To get 20 results, sorted by percentage, you could modify the script I wrote to do two things:

  • Add match percentage to each job entry

 

docs[i]["percentMatch"] = count/usertags.length;

 

  • Sort the final output on this percentMatch property and select top 20

 

finalDocs.sort(function(a, b) {
    return parseFloat(a.percentMatch) - parseFloat(b.percentMatch);
});
finalDocs = finalDocs.slice(0,20);

 


Additionally, can you tell me more about the size of both the collections that you are looking at, so that we can determine if this is feasible or not, processing power and time wise.

Also, given that users and job entries will keep fluctuating, we can also think about storing best matched jobs as a referenced-array property for each user, which can be refreshed periodically.

Let me know if this is helpful.


Regards,
Aniruddha Wani
Hey,

thanks for your answer! i'll try it out within a few minutes.


It's for an upcoming app, so i can't say anything specific about "how much" data we are really dealing with. :/

Regarding to other networks in the same area i think we could calculate with a base of 50.000-100.000 Users. Where 1/4 of them are able to create job posts, i think Average 10 per month. Unfortunately i don't have more exact data for brainstorming the best way.

I already thought about an extra collection, storing the matching for each user/job but that seems very ugly to me. But I'm not a typical backend or database developer so even some thousends of data inside one collection "are scaring me" - even if i know it's a joke for the database engine in most cases. :)













 

Addition:

The example from above works fine - thanks! Now the question "only" regarding performance.

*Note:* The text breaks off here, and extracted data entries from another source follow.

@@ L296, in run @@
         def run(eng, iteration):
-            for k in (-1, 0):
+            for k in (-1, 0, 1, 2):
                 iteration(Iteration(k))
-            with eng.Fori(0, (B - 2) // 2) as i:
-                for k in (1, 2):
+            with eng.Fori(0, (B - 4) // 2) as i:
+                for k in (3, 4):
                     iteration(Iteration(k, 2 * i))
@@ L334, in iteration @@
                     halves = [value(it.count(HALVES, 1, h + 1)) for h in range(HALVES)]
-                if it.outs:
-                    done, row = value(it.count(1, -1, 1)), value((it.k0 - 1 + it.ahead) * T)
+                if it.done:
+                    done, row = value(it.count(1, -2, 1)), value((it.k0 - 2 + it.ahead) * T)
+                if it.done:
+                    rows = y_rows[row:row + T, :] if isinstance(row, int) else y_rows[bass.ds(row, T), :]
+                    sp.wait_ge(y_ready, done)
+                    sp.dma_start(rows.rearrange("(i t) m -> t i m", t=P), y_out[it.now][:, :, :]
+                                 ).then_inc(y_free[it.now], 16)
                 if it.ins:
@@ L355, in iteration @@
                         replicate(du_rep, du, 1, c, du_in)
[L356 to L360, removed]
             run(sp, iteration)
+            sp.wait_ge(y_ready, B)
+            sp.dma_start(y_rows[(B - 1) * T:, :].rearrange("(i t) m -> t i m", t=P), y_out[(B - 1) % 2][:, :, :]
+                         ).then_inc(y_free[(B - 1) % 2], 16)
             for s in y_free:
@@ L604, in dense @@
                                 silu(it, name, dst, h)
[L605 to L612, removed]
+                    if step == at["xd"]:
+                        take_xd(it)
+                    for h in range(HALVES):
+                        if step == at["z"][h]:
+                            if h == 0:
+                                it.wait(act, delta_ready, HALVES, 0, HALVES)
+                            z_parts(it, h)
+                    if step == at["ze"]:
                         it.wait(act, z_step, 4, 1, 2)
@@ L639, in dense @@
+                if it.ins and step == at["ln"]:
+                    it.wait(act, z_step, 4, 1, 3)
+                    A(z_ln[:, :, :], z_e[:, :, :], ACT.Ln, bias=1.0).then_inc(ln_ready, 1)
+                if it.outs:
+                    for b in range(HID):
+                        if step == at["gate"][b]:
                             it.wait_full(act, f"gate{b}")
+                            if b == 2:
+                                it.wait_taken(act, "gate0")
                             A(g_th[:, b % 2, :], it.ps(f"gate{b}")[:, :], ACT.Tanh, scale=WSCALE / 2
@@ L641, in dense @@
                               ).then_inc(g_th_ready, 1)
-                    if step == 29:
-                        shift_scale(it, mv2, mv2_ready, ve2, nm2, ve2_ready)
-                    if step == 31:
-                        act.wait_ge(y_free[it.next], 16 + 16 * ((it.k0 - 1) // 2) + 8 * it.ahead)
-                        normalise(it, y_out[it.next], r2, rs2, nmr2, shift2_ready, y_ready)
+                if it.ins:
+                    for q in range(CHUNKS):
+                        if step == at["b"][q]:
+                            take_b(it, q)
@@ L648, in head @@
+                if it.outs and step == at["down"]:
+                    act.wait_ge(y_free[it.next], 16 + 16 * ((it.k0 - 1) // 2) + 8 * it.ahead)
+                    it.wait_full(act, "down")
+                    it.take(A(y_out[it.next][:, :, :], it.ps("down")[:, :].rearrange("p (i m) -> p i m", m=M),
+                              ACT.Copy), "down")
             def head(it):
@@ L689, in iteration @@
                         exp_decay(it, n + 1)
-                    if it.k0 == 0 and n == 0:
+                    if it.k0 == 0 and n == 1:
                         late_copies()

I'm running a node.js server for this application, too. Thought about storing the values in realtime or something like that. What do you think, does this make sense?

best, Nico

 

You have a couple of options to consider:

  1. Use the current approach (should work fine up to a limit)
  2. Offload the "match" task to your nodeJS server and push results to kinvey collection
  3. Use scheduled code feature of kinvey (http://devcenter.kinvey.com/android/tutorials/scheduled-code-getting-started) to do the "match" task periodically

Your decision will depend on various factors including:
  • Use case: do you want to support real time fetching of "best matched jobs" or send "best matched jobs" periodically through email/push or do both
  • Frequency of execution
  • Volume of data processed

I would suggest you do some benchmarking with a couple of these options to decide on the best option for your app.